### [YOUR GOAL]
What you return should be the lines of the data containing "expected", each in full.

### [GIVEN ENTRIES]
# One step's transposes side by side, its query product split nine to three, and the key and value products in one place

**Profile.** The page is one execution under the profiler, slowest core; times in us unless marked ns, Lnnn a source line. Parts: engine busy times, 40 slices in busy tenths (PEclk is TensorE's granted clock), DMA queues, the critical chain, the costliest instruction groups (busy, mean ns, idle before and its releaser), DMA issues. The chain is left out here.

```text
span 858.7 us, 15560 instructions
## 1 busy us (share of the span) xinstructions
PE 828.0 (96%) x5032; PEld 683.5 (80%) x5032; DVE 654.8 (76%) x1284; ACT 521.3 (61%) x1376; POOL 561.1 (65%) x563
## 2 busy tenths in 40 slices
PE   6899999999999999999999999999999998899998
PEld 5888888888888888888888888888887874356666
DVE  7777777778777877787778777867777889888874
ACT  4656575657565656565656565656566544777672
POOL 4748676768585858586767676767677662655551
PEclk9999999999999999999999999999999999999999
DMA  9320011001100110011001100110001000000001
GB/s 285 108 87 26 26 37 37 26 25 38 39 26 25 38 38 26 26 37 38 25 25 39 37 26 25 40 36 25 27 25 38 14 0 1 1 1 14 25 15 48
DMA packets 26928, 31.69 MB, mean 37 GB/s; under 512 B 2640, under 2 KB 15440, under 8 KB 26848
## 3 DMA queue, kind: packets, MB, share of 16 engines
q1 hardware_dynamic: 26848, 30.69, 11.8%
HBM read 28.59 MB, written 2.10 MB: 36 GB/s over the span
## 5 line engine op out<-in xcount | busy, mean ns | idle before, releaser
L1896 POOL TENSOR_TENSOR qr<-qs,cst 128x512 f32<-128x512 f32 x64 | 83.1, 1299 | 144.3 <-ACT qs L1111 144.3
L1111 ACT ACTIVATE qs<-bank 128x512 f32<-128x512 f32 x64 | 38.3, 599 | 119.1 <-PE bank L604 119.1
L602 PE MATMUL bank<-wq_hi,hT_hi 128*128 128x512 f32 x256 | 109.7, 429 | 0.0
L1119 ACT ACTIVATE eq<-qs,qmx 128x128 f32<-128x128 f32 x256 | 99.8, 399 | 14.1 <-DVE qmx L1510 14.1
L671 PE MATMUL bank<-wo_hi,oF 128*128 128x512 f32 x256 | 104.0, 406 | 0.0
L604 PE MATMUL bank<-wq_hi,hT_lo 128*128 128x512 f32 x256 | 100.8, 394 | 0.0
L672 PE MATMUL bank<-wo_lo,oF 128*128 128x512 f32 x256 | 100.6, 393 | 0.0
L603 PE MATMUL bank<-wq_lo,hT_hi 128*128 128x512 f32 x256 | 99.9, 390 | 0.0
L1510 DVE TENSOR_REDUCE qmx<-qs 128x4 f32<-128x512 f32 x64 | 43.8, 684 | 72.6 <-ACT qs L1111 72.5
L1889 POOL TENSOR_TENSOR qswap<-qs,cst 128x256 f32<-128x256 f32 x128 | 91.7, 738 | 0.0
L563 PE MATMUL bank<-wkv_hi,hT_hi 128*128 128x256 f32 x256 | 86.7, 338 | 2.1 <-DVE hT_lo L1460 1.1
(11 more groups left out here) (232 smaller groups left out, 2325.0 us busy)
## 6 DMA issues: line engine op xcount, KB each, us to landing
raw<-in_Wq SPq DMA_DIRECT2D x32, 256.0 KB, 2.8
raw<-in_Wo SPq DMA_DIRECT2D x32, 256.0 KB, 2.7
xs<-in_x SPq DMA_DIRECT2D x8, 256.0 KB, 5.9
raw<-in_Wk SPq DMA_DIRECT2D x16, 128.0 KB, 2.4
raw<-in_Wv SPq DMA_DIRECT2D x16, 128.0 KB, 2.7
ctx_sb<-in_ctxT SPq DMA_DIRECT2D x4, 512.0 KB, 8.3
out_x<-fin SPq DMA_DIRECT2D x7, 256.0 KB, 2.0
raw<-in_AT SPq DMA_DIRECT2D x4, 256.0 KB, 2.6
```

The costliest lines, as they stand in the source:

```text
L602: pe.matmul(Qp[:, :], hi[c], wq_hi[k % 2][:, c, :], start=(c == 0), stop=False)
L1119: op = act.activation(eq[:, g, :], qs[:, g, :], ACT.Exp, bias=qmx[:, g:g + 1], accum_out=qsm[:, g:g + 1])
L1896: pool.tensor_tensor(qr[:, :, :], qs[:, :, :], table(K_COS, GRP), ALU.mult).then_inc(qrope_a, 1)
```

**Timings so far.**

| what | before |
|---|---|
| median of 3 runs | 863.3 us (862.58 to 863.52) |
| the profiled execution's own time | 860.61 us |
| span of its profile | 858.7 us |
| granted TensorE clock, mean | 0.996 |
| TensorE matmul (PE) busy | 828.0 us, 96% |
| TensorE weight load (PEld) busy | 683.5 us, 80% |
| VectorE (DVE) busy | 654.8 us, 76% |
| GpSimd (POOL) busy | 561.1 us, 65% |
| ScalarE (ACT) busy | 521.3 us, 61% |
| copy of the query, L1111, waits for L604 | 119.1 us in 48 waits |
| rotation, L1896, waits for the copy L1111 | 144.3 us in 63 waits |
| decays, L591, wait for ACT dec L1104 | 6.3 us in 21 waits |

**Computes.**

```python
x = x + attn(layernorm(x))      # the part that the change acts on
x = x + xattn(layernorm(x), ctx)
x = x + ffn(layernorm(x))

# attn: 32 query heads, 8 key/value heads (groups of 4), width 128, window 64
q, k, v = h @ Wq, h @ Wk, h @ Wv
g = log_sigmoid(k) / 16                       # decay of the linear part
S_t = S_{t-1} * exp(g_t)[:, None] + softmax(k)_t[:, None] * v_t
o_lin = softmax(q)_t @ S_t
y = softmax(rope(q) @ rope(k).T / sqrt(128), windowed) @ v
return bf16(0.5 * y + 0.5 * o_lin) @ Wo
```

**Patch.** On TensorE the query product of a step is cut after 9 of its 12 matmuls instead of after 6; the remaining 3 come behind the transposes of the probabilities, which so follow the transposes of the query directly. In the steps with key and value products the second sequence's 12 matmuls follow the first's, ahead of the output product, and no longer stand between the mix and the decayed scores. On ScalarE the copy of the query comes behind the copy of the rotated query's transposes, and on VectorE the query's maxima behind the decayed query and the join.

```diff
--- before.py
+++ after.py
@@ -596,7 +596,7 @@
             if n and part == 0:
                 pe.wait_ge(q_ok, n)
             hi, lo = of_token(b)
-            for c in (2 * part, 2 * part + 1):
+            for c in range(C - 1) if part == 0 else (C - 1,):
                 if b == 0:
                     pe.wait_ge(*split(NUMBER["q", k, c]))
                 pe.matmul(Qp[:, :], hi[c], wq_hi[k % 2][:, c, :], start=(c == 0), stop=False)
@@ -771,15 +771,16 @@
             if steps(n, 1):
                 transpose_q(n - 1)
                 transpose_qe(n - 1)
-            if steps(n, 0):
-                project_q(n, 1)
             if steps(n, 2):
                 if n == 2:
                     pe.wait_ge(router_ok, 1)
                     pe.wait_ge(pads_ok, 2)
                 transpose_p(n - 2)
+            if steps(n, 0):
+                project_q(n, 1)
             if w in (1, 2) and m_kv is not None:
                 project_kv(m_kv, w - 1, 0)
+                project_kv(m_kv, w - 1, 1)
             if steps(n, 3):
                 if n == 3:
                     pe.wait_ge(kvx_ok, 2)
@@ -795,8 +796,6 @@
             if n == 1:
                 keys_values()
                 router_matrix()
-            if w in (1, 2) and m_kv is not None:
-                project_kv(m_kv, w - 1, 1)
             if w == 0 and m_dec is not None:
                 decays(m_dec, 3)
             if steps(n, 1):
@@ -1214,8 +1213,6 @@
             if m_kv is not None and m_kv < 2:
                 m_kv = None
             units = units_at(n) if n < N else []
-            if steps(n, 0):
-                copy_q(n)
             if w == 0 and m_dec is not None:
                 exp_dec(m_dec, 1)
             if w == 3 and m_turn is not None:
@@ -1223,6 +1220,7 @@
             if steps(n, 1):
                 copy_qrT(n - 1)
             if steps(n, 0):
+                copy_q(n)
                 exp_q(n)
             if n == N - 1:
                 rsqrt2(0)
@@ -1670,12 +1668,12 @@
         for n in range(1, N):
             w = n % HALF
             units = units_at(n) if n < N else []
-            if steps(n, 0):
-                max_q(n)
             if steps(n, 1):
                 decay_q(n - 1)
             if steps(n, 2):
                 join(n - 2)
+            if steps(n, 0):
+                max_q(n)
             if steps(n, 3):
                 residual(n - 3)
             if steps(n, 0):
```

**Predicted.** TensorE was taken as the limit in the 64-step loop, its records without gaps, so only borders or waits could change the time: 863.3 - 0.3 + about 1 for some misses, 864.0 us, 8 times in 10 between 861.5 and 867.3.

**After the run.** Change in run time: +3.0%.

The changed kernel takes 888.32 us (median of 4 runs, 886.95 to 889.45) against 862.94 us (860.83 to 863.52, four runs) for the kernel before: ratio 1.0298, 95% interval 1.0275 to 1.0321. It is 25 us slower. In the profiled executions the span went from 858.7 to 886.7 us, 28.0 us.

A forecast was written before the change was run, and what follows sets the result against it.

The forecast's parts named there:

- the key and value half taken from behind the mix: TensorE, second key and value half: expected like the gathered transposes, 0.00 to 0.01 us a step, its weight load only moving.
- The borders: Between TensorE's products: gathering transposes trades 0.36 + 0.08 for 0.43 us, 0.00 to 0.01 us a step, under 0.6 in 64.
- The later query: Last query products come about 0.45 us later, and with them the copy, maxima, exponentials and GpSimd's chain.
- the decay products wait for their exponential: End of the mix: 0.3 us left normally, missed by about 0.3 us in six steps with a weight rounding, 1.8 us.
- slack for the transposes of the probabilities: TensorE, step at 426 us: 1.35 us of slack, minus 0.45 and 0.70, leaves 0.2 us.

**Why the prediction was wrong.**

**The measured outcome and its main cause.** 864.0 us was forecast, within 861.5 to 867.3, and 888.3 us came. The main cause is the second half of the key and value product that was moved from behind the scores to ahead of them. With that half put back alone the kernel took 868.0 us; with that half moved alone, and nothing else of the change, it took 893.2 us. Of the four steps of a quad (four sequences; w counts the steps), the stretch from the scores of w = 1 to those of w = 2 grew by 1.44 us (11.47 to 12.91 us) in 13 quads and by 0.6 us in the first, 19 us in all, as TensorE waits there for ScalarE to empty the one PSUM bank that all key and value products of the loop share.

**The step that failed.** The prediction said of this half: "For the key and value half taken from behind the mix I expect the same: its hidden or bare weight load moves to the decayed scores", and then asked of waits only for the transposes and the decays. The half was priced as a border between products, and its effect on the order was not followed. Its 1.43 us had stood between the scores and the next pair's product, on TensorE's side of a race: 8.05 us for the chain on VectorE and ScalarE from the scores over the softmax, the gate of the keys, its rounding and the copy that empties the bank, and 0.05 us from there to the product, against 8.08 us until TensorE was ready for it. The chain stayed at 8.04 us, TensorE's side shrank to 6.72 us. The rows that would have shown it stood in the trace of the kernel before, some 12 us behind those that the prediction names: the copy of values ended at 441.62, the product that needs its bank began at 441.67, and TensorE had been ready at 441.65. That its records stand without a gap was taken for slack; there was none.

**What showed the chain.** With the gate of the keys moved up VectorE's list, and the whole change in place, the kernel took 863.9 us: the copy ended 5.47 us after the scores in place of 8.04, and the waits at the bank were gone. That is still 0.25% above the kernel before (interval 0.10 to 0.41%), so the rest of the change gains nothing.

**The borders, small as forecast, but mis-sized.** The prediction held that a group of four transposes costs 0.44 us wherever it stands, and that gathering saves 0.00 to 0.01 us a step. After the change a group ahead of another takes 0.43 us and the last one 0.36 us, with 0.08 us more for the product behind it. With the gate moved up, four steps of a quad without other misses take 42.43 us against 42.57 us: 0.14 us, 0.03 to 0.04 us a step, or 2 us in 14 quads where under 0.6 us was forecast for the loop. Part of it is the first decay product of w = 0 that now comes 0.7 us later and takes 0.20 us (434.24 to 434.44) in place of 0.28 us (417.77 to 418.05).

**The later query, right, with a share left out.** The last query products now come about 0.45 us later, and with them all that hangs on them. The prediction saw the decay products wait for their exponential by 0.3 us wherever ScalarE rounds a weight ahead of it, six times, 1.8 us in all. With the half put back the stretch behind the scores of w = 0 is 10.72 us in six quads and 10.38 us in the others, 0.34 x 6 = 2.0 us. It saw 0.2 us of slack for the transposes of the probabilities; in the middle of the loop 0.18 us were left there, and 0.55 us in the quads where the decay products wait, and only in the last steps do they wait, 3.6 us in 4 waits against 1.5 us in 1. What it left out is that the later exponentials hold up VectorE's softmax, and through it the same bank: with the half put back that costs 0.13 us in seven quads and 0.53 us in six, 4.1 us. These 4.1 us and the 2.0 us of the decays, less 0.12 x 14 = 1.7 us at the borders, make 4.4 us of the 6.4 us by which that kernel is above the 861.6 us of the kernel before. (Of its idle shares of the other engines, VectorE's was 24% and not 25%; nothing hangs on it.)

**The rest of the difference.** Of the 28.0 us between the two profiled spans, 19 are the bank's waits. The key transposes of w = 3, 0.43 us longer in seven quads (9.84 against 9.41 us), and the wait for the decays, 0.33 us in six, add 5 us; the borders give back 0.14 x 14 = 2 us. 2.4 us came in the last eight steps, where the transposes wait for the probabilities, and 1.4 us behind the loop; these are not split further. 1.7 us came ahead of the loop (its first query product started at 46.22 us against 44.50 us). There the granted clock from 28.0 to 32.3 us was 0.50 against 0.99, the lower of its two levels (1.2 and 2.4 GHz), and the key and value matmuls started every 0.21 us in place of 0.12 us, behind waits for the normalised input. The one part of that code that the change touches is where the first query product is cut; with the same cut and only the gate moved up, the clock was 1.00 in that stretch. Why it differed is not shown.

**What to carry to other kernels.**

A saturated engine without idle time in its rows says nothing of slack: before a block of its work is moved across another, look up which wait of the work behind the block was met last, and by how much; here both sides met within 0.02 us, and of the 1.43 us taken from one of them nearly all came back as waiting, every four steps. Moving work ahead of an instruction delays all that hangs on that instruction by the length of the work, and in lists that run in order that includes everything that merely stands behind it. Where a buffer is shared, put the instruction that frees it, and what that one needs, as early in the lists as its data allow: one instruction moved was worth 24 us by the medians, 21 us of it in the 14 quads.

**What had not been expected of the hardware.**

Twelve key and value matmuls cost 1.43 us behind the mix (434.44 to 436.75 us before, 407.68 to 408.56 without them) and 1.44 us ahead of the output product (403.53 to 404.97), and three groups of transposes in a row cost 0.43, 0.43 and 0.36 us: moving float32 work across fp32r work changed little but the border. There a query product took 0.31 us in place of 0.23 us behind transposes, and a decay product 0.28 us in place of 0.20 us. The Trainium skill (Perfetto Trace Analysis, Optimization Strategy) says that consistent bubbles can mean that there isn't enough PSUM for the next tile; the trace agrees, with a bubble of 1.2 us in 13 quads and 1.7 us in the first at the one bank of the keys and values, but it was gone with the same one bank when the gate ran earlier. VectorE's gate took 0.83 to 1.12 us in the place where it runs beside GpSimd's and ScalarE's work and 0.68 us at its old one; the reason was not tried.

### [RESULT OF THE EXERCISE]
- the key and value half taken from behind the mix: TensorE, second key and value half: expected like the gathered transposes, 0.00 to 0.01 us a step, its weight load only moving.
**What had not been expected of the hardware.**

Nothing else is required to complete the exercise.